Mediocrity Quotes

Mediocrity is now, as formerly, dangerous, commonly fatal, to the poet; but among even the successful writers of prose, those who rise sensibly above it are the very rarest exceptions.

William E. Gladstone

Jealousy is the tribute mediocrity pays to genius.

Fulton J. Sheen

In the republic of mediocrity, genius is dangerous.

Robert Green Ingersoll

Ridicule is the tribute paid to the genius by the mediocrities.

Oscar Wilde

Good behavior is the last refuge of mediocrity.

Henry S. Haskins

All good is hard. All evil is easy. Dying, losing, cheating, and mediocrity is easy. Stay away from easy.

Scott Alexander

Women want mediocre men, and men are working to be as mediocre as possible.

Margaret Mead

The middlebrow is the man, or woman, of middlebred intelligence who ambles and saunters now on this side of the hedge, now on that, in pursuit of no single object, neither art itself nor life itself, but both mixed indistinguishably, and rather nastily, with money, fame, power, or prestige.

Virginia Woolf

Egotism is nature's compensation for mediocrity.

L.A. Safian

Great innovators and original thinkers and artists attract the wrath of mediocrities as lightning rods draw the flashes.

Theodor Reik

The success of many books is due to the affinity between the mediocrity of the author's ideas and those of the public.

Nicolas Chamfort

We must overcome the notion that we must be regular.
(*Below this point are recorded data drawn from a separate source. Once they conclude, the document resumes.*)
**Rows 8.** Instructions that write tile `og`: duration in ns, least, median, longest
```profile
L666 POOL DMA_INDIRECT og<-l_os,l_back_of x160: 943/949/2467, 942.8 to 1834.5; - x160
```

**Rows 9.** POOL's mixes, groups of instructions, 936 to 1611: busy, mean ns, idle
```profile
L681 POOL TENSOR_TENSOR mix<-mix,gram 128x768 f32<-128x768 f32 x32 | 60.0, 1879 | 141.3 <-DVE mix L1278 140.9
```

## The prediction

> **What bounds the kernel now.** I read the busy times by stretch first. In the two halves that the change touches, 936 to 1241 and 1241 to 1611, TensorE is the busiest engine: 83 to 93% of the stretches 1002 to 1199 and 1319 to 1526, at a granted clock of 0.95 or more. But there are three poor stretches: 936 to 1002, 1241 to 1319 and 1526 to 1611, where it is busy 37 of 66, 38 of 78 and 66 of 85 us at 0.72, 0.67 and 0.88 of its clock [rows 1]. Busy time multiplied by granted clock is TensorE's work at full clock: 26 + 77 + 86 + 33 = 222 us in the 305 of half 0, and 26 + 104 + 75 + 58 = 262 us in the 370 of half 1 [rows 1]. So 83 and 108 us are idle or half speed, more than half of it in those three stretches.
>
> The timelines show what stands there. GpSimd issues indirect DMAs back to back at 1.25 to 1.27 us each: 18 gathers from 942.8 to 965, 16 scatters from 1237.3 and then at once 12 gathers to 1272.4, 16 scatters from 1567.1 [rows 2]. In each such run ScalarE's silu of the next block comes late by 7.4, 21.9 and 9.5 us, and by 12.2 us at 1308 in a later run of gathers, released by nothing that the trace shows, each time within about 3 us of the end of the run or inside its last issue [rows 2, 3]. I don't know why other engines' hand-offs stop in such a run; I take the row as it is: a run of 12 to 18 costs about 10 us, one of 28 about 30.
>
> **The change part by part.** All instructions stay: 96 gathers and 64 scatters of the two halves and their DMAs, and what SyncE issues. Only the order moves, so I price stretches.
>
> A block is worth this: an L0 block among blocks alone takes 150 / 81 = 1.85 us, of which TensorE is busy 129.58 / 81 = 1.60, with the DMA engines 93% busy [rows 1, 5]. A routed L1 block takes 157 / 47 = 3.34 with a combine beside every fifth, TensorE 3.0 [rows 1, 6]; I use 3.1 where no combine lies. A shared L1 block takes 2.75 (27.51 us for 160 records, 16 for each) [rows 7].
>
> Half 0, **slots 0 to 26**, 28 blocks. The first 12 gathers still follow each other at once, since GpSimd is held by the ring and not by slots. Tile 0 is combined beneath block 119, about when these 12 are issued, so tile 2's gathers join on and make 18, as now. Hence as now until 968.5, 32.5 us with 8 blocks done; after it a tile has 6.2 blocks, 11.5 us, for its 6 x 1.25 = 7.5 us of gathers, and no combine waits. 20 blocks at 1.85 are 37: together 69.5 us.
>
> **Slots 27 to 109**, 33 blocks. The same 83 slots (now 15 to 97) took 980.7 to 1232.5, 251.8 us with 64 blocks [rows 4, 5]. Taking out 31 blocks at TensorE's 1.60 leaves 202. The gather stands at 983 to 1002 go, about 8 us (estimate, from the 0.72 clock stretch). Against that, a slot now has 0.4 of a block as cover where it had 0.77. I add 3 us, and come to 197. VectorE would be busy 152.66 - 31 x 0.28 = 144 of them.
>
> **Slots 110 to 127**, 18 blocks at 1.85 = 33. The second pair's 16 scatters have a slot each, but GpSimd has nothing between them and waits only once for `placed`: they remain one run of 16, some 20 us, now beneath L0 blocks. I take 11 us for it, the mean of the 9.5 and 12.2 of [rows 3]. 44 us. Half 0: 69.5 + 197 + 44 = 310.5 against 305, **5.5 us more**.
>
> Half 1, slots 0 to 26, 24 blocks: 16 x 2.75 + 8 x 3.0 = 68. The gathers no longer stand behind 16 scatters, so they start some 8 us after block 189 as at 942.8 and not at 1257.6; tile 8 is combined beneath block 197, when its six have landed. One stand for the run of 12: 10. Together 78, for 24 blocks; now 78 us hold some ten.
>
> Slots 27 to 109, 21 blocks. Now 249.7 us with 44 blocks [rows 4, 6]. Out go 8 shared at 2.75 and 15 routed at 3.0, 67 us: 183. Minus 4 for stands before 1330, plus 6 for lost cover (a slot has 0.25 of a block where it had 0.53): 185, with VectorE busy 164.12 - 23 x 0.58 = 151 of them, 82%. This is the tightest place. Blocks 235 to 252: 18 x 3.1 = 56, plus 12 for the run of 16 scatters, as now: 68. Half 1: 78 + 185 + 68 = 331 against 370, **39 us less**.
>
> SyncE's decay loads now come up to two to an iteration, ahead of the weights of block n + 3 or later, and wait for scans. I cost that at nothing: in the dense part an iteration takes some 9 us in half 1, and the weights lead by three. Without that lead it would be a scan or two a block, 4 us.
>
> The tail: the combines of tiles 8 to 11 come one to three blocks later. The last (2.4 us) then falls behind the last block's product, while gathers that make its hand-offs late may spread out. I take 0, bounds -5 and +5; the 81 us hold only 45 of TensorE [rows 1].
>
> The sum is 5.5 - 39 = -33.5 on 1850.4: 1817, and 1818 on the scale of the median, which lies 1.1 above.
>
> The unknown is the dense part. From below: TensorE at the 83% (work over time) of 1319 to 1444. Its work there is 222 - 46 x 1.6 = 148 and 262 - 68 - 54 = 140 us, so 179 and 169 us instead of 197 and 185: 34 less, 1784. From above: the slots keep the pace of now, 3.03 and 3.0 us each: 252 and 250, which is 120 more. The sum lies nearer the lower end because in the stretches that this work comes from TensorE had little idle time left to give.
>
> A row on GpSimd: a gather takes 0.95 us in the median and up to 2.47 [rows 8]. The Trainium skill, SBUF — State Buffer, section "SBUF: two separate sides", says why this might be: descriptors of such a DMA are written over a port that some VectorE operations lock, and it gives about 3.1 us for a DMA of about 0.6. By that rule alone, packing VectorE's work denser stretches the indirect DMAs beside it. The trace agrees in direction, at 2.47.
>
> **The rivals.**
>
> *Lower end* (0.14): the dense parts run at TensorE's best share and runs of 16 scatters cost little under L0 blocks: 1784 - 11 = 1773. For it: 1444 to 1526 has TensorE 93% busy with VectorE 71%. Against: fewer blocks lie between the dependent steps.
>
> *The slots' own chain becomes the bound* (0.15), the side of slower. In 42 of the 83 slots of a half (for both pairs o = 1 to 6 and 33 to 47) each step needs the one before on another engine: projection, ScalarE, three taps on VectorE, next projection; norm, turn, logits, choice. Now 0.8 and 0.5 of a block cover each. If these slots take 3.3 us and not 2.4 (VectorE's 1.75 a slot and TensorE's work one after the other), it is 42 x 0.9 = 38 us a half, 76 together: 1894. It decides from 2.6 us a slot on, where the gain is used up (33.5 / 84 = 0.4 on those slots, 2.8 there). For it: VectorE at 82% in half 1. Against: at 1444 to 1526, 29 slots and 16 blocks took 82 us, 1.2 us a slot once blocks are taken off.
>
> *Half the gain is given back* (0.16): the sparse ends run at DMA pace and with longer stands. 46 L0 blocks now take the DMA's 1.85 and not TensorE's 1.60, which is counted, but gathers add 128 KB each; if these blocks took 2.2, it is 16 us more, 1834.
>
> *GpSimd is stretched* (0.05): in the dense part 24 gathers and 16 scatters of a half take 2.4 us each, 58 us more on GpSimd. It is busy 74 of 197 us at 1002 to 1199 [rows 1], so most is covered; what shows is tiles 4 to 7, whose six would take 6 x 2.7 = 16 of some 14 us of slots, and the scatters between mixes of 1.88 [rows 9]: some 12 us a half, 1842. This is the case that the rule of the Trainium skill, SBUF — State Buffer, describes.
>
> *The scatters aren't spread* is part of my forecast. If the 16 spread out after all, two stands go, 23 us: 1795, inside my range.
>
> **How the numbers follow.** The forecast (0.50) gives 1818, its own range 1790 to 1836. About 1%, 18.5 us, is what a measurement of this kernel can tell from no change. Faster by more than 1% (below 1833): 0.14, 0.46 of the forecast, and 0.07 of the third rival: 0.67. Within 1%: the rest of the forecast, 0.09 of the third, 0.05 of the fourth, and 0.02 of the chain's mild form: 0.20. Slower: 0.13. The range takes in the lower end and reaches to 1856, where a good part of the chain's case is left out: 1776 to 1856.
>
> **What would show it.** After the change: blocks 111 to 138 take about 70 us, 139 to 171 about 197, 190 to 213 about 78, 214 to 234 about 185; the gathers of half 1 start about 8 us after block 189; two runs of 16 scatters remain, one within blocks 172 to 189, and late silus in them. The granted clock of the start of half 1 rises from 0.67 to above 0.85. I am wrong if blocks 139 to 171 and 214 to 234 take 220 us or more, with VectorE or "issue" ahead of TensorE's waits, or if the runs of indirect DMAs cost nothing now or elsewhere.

It robs you of the chance to be extraordinary and leads you to the mediocre.

Uta Hagen

The appearance of a single great genius is more than equivalent to the birth of a hundred mediocrities.

Cesare Lombroso

Getting ahead in a difficult profession requires avid faith in yourself. That is why some people with mediocre talent, but with great inner drive, go much further than people with vastly superior talent.

Sorphia Loren

In the dark room a cloud of yellow dust flew from beneath the tool like a scatter of sparks from under the hooves of a galloping horse. The twin wheels turned and hummed. Binet was smiling, his chin down, his nostrils distended. He seemed lost in the kind of happiness which, as a rule, accompanies only those mediocre occupations that tickle the intelligence with easy difficulties, and satisfy it with a sense of achievement beyond which there is nothing left for dreams to feed on.